Films courts de Michel Gondry

  • La lettre
  • L’île aux oiseaux (animation)
  • Un jour ou l’autre (animation)

Les binômes commencent à se constituer. Pour ma part, je me suis associé à Benjamin Ribolet. Nos deux profils sont assez complémentaires, lui est très à l’aise sur l’aspect orchestral. Violoniste formé initialement au conservatoire de Châlon sur Saône, (coïncidence : j’y ai moi-même étudié la composition électroacoustique et les techniques du son il y a de cela presque 10 ans !),  Benjamin a poursuivi son cursus au CNSM de Paris, dans la classe de son, où il a également reçu un enseignement musical (orchestration, écriture, esthétique, direction d’orchestre etc…) en complément des disciplines habituelles de l’ingénierie sonore.

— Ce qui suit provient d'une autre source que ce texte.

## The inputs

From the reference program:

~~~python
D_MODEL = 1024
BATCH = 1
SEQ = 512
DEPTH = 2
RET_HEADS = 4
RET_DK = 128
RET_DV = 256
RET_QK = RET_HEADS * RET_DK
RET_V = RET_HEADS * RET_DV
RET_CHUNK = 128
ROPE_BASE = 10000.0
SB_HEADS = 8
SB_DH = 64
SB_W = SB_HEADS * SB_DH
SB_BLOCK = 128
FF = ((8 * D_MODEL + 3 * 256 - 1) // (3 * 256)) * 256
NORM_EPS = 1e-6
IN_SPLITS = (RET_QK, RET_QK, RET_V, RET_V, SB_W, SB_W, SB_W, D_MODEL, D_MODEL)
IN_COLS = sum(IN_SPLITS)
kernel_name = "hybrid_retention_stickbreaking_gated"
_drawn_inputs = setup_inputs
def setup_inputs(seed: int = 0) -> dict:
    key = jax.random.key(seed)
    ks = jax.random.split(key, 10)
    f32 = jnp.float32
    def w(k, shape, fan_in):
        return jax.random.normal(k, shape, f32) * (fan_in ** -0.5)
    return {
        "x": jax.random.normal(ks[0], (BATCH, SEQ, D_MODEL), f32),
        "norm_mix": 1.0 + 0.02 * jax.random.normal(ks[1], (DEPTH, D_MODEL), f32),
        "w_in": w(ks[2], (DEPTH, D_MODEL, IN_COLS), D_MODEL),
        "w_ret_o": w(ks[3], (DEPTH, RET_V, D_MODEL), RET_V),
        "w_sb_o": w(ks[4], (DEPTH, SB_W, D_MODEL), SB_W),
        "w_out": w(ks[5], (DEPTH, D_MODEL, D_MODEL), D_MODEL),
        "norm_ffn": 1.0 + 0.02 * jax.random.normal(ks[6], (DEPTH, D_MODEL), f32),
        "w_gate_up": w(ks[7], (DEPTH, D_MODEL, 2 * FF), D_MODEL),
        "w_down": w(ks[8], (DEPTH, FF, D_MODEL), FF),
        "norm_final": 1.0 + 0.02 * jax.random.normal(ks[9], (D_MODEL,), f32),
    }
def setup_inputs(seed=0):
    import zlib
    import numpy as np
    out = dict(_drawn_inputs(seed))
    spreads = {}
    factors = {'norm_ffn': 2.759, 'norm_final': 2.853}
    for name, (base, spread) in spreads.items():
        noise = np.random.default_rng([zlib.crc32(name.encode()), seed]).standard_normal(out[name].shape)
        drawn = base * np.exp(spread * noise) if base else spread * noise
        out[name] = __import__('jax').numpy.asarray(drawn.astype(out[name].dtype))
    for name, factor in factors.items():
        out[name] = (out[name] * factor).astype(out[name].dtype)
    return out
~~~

Nous nous sommes retrouvés dans sa chambre en fin de soirée pour visionner à nouveau les extraits de film, les sélectionner et  esquisser quelques idées. Vertige des préliminaires, quand le champ des associations entre images et musique s’ouvre sur un océan de possibles. Je suis rentré fourbu dans ma chambre et me suis absorbé dans un sommeil contraint par la fatigue d’une première nuit nerveuse et agitée. Une idée m’est cependant venue sur l’un des extraits que nous avons sélectionné (« Nous irons tous au paradis ») : traduire le côté flamboyant, digne mais ridicule d’un Jean Rochefort faussement impassible alors qu’il est menacé depuis l’intérieur de sa voiture par un Jean-Pierre Castaldi occupé à réduire en bouillie son véhicule, par une sorte de gigue baroque à la Lully qui évoluerait progressivement vers une valse manouche (instrumentation, harmonie…), comme une sorte de revanche musicale de la force du populaire sur une bourgeoisie orgueilleuse mais timorée. Rien qu’une idée pour le moment, quelques dizaines de mesures esquissées, rien ne garantit pour le moment que cela fonctionnera…mais il faut bien commencer par quelque chose et lancer la machine ! Je vous ferai partager l’avancement de notre travail lors des prochains posts de la série.